О том, как мне удалось стереть контрольные… и о многом другом (страница 4)
– Да-да. Капуста очень вкусная, – отвечаю я.
– Тогда почему ты макаешь хлеб в стакан с водой?
Я ничего не отвечаю, тупо уставившись на размокший кусок хлеба в руке.
Покончив с едой, мы помогаем маме убрать со стола, и я галопом мчусь в свою комнату. Я так и эдак переворачиваю лист бумаги, разглядываю его со всех сторон. Он девственно белый.
На этом листке я написал «Дунайский окунь».
Потом стер надпись ластиком.
И окунь исчез.
Не может быть! Это совпадение. Да, простое совпадение. Что же еще?
Ты видишь, что бывает, когда за дело берется твой отец?
(Папа)
На следующее утро мама заходит ко мне в комнату и будит. Она уже одета, в руках у нее пальто, значит, собралась уходить. Я не сразу вспоминаю, что сегодня суббота. Базарный день.
Полусонный, в зомби-режиме я плетусь на кухню, где меня уже ждет кружка горячего шоколада. Мисс Всезнайка топчется в прихожей, она тоже уходит. У нее встреча с друзьями из ОЗЖН – Общества защиты живого наследия. Самое странное не то, что в свои восемь лет моя сестра самая младшая там, а то, что она там самая умная.
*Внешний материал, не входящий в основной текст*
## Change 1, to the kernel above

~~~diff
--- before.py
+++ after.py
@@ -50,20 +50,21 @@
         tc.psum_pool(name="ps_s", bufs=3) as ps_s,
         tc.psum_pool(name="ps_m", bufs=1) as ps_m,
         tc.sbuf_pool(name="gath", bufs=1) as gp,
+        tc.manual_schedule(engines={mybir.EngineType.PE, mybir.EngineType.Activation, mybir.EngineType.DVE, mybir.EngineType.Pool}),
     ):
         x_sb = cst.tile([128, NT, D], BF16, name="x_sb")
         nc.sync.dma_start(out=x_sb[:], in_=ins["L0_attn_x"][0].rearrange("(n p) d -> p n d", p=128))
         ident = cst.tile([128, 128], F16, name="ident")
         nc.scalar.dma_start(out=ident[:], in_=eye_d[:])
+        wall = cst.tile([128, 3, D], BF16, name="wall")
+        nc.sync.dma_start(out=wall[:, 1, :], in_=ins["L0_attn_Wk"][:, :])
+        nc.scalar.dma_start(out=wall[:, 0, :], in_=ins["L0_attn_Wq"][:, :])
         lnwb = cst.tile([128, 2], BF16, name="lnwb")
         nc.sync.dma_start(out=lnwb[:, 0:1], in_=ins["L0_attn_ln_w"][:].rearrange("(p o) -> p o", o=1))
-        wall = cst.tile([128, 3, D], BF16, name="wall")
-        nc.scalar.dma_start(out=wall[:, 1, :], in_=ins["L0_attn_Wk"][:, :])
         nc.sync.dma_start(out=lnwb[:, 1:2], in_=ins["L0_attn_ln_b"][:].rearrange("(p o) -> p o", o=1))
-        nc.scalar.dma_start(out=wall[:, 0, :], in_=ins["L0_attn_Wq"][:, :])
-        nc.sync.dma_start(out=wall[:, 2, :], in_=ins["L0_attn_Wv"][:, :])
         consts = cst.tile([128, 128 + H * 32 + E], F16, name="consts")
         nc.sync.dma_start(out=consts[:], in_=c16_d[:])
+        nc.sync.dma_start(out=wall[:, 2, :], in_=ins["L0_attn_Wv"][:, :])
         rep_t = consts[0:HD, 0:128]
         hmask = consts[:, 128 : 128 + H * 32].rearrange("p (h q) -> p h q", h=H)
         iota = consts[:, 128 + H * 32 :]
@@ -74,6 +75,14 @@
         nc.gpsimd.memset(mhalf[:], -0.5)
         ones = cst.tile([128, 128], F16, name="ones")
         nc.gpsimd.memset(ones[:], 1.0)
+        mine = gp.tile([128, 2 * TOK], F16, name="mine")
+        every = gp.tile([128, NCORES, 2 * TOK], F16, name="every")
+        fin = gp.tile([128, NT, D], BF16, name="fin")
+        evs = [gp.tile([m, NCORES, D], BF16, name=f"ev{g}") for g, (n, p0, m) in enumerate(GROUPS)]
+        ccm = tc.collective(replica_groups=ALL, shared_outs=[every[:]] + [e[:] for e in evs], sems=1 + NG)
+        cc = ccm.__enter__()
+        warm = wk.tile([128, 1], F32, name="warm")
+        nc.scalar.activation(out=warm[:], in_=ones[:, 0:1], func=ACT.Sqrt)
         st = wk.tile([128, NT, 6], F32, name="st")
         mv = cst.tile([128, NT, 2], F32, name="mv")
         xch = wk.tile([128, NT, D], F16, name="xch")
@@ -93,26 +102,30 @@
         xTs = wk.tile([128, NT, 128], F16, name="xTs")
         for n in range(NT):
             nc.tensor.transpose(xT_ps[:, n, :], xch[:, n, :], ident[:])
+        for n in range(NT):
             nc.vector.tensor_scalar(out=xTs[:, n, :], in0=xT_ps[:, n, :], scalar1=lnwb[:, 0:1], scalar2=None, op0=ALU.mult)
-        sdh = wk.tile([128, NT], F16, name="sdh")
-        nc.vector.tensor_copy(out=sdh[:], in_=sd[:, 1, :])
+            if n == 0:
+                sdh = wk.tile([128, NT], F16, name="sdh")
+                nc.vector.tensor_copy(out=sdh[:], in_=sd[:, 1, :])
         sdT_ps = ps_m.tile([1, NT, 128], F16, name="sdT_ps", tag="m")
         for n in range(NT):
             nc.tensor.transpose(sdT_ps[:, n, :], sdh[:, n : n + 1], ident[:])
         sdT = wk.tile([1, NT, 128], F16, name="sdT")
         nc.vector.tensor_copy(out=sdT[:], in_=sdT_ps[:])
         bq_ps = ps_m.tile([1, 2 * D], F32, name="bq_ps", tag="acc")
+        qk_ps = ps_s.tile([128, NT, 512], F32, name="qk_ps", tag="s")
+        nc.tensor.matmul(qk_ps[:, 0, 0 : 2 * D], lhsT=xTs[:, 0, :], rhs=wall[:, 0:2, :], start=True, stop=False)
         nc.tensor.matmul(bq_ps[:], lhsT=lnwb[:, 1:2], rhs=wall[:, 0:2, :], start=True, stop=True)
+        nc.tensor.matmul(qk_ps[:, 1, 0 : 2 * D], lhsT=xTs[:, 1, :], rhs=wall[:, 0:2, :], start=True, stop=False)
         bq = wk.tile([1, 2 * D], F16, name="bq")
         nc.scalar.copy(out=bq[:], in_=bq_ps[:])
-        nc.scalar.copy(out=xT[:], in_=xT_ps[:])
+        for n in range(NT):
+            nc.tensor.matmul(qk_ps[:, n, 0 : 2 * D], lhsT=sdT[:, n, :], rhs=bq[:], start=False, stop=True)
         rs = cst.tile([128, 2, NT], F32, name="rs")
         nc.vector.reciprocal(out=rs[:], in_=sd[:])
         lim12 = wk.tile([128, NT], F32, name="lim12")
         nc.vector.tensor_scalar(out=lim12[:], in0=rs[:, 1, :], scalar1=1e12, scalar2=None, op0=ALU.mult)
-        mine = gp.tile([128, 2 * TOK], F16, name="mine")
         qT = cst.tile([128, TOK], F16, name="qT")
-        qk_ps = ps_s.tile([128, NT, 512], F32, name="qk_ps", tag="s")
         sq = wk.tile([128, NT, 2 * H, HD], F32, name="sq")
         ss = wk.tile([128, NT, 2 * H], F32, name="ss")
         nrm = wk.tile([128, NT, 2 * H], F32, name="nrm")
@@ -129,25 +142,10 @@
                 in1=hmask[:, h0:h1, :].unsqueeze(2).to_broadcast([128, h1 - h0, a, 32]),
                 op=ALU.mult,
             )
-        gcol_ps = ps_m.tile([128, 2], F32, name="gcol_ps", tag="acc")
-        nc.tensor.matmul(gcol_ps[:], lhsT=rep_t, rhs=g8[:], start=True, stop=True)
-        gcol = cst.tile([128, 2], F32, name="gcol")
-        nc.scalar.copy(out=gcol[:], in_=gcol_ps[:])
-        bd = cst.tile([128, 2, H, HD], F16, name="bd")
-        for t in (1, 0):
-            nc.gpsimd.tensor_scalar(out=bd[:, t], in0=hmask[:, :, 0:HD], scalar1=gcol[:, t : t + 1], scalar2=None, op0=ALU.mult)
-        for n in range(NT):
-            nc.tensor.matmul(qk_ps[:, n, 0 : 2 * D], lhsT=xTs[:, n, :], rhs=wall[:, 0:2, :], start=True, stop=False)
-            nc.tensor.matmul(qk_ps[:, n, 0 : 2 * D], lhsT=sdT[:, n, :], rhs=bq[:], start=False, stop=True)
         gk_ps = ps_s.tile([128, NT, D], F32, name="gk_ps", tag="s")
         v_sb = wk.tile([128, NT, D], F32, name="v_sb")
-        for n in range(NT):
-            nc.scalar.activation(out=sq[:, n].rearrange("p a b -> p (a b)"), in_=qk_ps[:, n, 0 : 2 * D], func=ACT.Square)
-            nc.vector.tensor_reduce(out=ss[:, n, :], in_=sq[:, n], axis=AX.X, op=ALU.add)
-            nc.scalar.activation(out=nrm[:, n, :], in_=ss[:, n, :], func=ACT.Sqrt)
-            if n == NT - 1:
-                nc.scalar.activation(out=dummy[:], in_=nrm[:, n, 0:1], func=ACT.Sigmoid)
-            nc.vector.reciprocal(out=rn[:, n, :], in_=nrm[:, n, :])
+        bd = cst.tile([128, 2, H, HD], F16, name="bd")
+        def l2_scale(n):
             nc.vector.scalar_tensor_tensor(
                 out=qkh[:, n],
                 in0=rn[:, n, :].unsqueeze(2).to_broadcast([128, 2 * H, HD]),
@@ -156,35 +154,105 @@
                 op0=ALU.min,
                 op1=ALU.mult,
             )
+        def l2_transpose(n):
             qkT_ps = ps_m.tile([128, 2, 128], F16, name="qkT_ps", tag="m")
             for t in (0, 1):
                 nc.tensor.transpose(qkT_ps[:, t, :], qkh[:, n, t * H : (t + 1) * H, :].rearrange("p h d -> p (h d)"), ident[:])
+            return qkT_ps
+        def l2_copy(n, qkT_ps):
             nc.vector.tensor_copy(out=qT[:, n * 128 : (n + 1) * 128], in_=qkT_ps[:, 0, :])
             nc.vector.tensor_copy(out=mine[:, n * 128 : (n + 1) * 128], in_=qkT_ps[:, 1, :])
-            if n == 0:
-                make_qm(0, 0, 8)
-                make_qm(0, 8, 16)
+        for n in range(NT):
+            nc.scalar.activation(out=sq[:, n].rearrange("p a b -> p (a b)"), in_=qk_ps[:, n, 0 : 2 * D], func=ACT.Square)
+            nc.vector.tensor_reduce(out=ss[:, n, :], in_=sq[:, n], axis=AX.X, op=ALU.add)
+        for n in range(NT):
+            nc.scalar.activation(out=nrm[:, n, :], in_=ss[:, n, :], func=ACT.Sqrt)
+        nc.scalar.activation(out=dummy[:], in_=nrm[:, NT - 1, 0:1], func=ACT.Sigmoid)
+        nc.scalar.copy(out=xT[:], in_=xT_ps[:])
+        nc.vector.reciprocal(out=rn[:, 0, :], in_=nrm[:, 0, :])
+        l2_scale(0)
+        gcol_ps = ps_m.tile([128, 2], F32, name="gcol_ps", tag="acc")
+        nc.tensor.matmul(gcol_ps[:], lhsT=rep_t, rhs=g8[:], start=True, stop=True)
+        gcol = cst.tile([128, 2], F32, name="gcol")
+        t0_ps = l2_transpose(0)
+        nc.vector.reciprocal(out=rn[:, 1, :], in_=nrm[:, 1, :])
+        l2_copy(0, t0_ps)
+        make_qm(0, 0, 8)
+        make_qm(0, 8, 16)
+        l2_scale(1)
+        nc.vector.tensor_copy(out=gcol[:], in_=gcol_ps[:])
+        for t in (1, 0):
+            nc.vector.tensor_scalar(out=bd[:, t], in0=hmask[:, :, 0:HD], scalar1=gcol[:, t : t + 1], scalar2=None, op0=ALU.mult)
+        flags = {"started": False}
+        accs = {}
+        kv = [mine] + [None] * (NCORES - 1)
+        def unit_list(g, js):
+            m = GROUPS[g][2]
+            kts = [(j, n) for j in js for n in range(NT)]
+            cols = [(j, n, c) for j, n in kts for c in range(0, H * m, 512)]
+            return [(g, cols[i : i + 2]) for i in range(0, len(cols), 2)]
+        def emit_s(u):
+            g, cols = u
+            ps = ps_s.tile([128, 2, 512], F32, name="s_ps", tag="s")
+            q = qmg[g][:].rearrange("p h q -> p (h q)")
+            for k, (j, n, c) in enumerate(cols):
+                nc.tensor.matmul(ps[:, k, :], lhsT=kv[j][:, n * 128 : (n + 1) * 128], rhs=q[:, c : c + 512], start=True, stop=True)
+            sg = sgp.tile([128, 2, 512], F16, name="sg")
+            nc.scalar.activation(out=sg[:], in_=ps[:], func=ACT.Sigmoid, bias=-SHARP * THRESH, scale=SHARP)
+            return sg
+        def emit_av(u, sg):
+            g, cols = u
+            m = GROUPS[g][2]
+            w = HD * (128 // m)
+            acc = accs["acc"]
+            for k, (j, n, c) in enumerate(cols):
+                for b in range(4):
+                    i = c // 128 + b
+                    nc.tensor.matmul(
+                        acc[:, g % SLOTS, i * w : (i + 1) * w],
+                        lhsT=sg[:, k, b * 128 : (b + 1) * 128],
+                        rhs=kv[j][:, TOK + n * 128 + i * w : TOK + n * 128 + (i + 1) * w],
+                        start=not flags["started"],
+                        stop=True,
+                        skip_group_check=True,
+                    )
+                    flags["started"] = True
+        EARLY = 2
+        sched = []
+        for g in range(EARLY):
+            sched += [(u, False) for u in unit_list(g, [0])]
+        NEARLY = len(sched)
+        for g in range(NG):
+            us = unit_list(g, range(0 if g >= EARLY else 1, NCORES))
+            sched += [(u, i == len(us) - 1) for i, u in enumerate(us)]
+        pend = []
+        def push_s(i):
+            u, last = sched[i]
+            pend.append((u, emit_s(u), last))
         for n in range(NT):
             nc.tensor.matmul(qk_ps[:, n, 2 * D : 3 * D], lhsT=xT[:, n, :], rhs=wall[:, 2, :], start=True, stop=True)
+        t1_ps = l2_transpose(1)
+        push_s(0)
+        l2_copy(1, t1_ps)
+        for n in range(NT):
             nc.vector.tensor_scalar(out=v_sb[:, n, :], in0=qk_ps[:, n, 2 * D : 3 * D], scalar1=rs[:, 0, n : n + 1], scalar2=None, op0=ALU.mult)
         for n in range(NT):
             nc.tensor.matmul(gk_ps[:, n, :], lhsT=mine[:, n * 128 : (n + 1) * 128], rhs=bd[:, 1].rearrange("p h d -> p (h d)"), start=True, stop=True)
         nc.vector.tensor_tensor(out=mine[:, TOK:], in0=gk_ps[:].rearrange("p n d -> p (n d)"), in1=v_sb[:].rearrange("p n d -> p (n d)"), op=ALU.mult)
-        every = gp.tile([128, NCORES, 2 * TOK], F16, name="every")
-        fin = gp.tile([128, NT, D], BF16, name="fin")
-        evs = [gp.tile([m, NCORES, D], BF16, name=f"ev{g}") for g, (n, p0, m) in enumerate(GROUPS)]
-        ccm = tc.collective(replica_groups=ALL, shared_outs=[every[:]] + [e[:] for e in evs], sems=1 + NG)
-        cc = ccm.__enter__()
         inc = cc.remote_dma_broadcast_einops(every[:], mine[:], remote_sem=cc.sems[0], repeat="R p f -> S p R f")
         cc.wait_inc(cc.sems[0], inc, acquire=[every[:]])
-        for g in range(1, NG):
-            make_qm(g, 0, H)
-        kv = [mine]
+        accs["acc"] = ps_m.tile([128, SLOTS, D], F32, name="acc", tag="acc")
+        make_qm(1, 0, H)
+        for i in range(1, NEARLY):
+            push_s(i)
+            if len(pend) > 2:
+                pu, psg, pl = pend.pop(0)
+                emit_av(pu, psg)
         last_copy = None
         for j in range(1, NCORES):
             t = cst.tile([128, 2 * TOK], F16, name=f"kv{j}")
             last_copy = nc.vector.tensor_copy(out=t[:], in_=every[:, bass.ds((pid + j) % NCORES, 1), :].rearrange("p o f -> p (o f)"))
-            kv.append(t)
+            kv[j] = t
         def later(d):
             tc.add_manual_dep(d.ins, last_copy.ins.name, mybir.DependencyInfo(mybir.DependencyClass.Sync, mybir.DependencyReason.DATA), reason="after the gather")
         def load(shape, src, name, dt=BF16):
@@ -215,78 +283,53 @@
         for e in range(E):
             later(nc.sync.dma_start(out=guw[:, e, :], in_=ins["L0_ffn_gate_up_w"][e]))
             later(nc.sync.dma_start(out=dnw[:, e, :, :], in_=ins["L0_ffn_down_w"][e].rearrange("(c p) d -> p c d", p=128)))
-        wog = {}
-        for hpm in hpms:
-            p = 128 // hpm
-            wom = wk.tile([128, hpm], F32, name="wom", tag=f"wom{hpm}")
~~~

Страшно даже представить себе эти встречи.
Как только они ушли, появляется папа. Лицо помято, как скомканный лист бумаги, который пытались расправить, глаза опухшие, на подбородке черная щетина. Вчера он вернулся с работы поздно ночью. Мой отец работает корректором в журнале «Новости планеты». Иногда он засиживается с коллегами допоздна, обсуждая чрезвычайно важные вещи. Например, пунктуацию при оформлении прямой речи.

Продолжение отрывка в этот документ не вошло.